Because I wanted an hour of normalcy with my daughter.
It’s like I fucking said. To be the man Mia needs, I’ll have to dismantle the entire life I’ve built.
“Fuck!” The word explodes out of me.
Mia startles in my arms, her face scrunching up, ready to cry.
Damn it. Be better!
“Shhh, shhh,” I soothe her automatically, rocking her gently, my heart pounding with a mixture of fury and… surprisingly little panic about the money. The dominant feeling is anger. Anger that my attempt to connect with my daughter is being twisted into tabloid fodder. Anger that investors are reacting like skittish sheep. Anger at Luca’s barely concealed ‘I told you so’ tone.
I hit the mute button on my phone.
“Guess I should have listened to your advice about not appearing in public with Mia,” I say tightly, looking directly at Sabrina now. Her face is a mask of professional concern, but I see the underlying ‘I warned you’ in her eyes too. “But she’s my daughter, damn it. I want her to have a normal life. Or as normal as possible.”
“So much for your ingenious Clark Kent disguise,” she mutters, then sighs. “Nothing involving you will ever be truly normal, Leo. You know that. This,” she gestures vaguely between me, Mia, and the phone still pressed to my ear, “requires strategy. Careful management. Which is literallymy job.”
She’s right. This isn’t just personal anymore. It’s professional. The leak, the investor panic… it falls squarely into her court now.

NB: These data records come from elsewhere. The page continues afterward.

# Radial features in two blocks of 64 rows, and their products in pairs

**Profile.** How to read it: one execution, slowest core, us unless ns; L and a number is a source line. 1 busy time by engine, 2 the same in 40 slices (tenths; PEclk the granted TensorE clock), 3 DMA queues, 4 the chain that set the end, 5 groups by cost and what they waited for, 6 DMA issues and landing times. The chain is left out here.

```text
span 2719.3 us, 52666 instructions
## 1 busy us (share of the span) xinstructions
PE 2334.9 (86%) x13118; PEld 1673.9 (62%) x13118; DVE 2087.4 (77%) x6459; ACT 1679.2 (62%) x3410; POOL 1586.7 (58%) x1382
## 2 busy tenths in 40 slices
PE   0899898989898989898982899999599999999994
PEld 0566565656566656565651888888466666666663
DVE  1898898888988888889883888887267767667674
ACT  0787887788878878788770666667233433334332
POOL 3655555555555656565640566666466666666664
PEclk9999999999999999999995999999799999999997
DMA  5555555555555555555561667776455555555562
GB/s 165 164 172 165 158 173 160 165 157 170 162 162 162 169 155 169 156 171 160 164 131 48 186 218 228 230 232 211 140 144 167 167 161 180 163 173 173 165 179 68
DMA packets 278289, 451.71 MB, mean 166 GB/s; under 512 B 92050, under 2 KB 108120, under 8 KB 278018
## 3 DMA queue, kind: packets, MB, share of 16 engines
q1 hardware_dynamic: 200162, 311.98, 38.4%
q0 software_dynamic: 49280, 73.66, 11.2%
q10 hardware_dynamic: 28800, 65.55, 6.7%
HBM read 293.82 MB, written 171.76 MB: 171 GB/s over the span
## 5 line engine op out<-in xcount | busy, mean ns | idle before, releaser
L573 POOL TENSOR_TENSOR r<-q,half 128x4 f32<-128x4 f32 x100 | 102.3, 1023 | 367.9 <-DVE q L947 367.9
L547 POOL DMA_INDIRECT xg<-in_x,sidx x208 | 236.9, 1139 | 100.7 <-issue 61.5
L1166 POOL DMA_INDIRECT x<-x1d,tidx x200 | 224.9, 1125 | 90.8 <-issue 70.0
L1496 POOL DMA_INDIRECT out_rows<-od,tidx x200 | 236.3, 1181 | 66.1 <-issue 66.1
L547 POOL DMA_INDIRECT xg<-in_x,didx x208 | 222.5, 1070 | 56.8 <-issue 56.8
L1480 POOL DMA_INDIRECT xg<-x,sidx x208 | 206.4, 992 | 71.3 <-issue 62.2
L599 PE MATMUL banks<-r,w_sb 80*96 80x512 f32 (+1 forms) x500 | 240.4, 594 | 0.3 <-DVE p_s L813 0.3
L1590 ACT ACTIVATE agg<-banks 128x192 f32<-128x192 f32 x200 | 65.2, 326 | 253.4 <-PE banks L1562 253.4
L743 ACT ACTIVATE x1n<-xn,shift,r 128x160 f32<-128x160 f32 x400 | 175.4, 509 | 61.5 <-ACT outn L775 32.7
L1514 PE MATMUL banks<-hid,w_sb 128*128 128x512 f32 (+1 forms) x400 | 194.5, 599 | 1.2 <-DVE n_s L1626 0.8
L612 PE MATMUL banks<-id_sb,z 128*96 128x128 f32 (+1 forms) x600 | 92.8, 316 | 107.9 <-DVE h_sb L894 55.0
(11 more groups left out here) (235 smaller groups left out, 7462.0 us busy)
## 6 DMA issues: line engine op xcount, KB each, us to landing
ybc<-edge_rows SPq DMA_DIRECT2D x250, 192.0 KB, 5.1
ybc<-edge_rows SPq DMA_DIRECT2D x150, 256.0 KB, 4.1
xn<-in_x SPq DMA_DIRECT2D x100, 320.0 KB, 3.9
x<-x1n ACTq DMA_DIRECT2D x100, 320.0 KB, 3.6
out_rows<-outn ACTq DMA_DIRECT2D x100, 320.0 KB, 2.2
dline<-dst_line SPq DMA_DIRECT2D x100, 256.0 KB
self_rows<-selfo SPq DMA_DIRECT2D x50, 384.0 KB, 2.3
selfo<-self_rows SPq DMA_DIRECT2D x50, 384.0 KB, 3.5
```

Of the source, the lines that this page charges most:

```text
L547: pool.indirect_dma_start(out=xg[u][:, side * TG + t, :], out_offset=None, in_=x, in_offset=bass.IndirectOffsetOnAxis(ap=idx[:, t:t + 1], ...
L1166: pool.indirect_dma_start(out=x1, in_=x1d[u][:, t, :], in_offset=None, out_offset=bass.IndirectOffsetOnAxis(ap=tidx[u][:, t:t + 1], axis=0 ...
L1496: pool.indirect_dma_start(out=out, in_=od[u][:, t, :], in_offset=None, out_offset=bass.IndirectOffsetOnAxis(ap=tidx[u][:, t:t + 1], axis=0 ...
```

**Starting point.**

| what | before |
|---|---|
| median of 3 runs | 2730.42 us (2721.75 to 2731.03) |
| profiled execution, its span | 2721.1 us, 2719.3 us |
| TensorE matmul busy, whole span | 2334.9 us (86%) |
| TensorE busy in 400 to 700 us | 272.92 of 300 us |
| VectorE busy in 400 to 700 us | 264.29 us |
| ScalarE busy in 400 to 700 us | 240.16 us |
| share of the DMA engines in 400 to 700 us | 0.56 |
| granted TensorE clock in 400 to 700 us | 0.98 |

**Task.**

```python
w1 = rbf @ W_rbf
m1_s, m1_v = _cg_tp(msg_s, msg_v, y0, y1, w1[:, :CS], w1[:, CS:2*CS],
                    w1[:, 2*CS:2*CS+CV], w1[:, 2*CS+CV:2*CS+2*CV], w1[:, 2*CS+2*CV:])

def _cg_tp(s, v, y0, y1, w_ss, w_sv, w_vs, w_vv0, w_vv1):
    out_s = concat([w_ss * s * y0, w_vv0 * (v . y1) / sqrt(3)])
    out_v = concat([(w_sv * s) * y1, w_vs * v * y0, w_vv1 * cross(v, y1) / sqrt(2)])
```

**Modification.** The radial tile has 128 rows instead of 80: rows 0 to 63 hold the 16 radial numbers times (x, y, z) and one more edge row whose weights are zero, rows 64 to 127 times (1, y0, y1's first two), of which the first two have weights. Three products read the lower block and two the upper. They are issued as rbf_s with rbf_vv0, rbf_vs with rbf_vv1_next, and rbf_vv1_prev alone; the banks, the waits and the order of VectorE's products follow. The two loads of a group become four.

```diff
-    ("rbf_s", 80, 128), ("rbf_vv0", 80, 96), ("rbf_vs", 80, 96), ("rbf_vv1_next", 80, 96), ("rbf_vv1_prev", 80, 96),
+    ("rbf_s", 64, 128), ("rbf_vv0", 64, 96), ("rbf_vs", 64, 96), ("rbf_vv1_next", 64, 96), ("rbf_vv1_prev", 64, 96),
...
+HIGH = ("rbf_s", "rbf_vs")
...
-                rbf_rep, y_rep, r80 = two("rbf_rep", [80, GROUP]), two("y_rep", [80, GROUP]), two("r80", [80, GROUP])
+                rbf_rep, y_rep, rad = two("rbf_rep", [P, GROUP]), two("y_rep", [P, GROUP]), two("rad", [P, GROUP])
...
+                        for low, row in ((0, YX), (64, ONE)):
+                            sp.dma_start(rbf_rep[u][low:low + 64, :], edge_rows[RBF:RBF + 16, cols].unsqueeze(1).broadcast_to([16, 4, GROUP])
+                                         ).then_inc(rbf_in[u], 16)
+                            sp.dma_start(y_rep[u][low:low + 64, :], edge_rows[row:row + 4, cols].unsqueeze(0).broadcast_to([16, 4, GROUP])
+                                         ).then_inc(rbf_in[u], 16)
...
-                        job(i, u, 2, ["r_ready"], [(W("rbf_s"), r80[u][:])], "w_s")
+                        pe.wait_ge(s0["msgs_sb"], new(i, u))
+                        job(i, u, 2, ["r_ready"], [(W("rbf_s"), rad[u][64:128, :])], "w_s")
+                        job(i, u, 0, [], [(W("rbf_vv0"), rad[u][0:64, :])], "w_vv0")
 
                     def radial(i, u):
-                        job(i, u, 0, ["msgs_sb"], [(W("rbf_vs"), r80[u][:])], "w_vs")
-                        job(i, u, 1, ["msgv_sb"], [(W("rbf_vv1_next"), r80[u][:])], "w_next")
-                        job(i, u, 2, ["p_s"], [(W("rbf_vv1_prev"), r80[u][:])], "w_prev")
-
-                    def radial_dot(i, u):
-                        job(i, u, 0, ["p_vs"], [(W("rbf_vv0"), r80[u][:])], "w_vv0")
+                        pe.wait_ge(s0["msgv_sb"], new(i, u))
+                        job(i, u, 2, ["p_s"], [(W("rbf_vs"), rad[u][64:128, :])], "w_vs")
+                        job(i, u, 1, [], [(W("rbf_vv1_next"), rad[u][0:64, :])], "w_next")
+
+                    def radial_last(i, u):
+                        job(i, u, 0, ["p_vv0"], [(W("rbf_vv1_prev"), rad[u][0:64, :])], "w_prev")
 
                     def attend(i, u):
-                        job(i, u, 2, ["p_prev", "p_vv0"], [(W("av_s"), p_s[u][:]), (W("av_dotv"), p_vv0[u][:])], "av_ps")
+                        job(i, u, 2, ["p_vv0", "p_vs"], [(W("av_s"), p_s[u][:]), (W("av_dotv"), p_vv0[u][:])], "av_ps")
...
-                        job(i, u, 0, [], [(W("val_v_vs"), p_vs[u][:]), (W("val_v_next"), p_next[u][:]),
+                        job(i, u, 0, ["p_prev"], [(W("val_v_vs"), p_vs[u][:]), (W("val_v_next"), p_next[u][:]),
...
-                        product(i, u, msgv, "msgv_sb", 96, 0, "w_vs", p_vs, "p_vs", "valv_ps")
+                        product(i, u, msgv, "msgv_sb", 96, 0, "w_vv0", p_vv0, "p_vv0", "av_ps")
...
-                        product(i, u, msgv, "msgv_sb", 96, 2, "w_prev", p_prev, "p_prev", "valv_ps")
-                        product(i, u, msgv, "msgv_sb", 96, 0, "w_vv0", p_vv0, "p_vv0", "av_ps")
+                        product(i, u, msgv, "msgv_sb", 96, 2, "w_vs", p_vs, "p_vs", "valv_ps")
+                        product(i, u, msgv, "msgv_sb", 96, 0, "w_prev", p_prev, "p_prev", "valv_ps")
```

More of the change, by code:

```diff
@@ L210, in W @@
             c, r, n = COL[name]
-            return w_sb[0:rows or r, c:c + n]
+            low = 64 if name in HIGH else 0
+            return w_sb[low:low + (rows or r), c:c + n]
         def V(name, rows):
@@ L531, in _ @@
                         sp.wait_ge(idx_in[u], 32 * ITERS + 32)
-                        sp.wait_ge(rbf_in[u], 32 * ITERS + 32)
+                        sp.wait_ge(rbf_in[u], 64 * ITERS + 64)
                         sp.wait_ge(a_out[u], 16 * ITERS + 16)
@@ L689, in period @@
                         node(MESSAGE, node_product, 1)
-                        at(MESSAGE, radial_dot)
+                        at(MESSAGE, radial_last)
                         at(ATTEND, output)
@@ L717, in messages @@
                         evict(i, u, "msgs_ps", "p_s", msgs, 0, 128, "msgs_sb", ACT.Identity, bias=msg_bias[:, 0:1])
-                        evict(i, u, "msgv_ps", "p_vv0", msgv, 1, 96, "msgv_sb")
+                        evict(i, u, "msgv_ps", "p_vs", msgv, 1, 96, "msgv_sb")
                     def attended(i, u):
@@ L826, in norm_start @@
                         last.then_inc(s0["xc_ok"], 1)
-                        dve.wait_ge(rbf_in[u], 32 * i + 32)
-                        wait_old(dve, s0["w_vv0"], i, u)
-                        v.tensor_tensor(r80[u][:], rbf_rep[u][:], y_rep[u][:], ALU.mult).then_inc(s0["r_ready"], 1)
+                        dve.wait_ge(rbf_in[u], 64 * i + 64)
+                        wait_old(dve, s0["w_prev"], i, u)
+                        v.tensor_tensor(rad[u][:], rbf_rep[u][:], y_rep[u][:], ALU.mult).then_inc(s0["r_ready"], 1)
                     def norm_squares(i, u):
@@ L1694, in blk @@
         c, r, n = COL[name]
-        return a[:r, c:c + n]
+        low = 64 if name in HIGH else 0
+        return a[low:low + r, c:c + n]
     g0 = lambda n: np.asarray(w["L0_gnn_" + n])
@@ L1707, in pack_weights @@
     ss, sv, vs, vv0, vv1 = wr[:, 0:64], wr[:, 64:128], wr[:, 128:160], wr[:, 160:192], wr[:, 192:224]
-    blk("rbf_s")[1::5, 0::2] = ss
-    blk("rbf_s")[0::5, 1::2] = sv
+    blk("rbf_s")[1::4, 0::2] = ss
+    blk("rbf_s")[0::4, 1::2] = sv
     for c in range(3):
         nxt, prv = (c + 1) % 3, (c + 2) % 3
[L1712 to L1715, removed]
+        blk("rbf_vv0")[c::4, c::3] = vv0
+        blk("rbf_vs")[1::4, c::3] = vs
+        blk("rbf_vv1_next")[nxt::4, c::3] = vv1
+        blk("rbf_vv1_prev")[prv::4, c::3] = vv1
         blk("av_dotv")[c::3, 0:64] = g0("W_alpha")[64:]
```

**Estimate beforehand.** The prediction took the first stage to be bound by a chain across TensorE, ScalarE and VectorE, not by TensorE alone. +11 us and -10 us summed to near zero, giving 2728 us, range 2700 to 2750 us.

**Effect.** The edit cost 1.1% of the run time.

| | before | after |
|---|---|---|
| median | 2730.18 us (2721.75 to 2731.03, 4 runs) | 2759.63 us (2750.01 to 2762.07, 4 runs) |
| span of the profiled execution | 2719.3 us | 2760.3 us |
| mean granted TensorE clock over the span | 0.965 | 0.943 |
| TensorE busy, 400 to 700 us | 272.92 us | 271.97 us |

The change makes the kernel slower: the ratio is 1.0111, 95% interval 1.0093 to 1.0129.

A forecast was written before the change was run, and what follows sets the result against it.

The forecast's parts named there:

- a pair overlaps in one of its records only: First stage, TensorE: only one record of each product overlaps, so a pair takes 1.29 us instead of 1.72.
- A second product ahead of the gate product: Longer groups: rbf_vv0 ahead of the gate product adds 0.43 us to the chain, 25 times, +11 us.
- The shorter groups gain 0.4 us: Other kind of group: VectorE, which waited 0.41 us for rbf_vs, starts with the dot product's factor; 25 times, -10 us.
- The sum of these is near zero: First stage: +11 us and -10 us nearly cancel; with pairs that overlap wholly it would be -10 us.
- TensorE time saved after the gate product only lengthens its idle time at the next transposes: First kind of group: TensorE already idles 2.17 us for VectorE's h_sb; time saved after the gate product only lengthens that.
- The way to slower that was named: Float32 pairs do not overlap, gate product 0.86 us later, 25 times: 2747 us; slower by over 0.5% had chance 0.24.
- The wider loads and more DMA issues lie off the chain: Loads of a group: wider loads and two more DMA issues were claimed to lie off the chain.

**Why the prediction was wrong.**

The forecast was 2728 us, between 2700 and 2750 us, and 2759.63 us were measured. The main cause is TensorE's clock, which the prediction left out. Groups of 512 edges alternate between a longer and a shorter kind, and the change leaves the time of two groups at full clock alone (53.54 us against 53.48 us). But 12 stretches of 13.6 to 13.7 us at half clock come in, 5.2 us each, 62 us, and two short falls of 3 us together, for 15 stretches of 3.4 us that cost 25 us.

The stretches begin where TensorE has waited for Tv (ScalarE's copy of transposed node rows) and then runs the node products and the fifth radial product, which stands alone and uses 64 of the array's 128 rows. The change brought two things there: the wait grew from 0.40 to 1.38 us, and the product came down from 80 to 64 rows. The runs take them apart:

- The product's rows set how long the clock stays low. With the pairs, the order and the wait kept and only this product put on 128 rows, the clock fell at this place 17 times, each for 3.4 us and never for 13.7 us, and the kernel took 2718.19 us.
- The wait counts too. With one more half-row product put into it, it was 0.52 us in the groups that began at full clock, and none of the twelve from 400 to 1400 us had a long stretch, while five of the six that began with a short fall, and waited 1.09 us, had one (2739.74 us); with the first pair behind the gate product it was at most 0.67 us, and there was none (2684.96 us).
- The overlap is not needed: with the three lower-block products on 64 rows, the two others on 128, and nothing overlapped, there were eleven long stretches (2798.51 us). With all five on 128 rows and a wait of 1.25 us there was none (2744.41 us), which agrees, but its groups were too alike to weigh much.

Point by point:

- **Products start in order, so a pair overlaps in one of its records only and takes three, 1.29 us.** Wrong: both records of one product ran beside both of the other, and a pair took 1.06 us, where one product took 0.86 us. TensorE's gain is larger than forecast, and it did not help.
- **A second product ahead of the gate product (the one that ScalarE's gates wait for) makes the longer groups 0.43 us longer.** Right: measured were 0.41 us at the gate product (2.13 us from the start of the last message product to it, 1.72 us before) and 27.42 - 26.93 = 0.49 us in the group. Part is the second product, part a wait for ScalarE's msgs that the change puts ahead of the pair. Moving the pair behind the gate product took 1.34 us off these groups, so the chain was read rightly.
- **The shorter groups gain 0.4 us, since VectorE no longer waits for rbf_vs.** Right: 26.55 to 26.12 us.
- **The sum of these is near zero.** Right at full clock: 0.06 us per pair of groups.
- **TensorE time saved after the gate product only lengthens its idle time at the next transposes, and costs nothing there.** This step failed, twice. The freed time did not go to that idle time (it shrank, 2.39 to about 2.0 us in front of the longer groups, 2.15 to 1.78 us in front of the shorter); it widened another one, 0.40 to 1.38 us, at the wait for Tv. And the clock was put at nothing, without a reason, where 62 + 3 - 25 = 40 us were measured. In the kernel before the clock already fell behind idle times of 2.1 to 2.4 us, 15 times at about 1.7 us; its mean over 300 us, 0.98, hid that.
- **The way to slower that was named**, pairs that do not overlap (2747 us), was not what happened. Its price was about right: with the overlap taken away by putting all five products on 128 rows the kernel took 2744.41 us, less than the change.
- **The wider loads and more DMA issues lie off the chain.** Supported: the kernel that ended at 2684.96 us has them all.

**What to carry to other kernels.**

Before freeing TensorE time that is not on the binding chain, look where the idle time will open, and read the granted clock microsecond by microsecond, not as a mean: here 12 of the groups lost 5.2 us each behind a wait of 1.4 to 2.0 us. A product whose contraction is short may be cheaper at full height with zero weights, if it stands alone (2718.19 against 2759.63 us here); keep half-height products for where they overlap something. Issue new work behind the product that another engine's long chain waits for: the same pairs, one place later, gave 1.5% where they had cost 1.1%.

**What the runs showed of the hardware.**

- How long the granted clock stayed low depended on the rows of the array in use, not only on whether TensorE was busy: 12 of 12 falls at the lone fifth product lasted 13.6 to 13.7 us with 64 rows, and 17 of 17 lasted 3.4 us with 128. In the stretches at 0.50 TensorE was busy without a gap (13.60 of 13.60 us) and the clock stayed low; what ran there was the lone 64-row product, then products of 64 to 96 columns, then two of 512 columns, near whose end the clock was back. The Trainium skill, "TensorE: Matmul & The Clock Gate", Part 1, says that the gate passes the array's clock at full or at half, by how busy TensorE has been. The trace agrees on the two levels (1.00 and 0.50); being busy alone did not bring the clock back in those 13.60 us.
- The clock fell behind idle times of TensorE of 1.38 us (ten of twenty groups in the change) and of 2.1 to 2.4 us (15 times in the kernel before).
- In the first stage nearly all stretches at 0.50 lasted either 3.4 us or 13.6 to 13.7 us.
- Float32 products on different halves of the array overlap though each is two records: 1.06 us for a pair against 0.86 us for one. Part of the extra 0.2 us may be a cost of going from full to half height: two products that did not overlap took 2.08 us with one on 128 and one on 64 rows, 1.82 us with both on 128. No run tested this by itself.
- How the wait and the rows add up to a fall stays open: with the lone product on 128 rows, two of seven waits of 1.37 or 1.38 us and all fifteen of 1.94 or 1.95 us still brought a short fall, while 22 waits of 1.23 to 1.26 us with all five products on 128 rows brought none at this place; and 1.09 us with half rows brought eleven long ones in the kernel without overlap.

“You there, bro?” Luca asks.
I unmute the phone.
“Luca,” I tell him, my voice cold, decisive. “Get Ms. Taylor everything on the Accel Partners withdrawal and the new Page Six article. And line up calls with our top five Limited Partners. Sabrina’s handling the response strategy.”
I hang up before Luca can argue, dropping the phone onto the changing table. I look at Sabrina, meeting her wide, slightly stunned gaze.
“Well,” I say, forcing a grim smile. “Looks like your PR campaign just got a whole lot more complicated. And personal.”
No thanks to me.
“Okay,” she says, taking a deep breath. “Okay. Let’s get to work.”
I want to be with her and Mia.
I really do. And while I don’t care all that much for the money (or so I tell myself, anyway), I’m not ready to dismantle my entire life.
Not yet.
26
Sabrina
Sunrise over Central Park is spectacular. The pinks and reds reflecting off the glass towers are beautiful. Even when viewed through the filter of sleep deprivation and that cocktail of endorphins still swirling through my veins from last night’s…encounter… not to mention the vague panic currently sitting somewhere deep in my gut.
I woke up an hour ago in the guest suite. Alone. Which was both a relief and, confusingly, a disappointment. After the kiss, after the sex against the window...
God, did that really happen?
Yes. Yes it did.
And I’d retreated. Pulled away emotionally the second the physical intensity subsided. Slammed the door shut on that moment of connection, on the terrifying vulnerability he’d coaxed out of me.
It was pure self-preservation. A reflex honed by years of expecting the other shoe to drop, expecting charm to curdle into indifference, expecting men like Leo to leave.
He’s not father material, the familiar refrain screamed in my head, even as my body hummed with the memory of his touch.He’ll disappear. Protect yourself. Protect Mia.
So I pulled back. Built the wall brick by brick. And watched his face shutter, his own vulnerability vanish, replaced by that familiar guarded mask.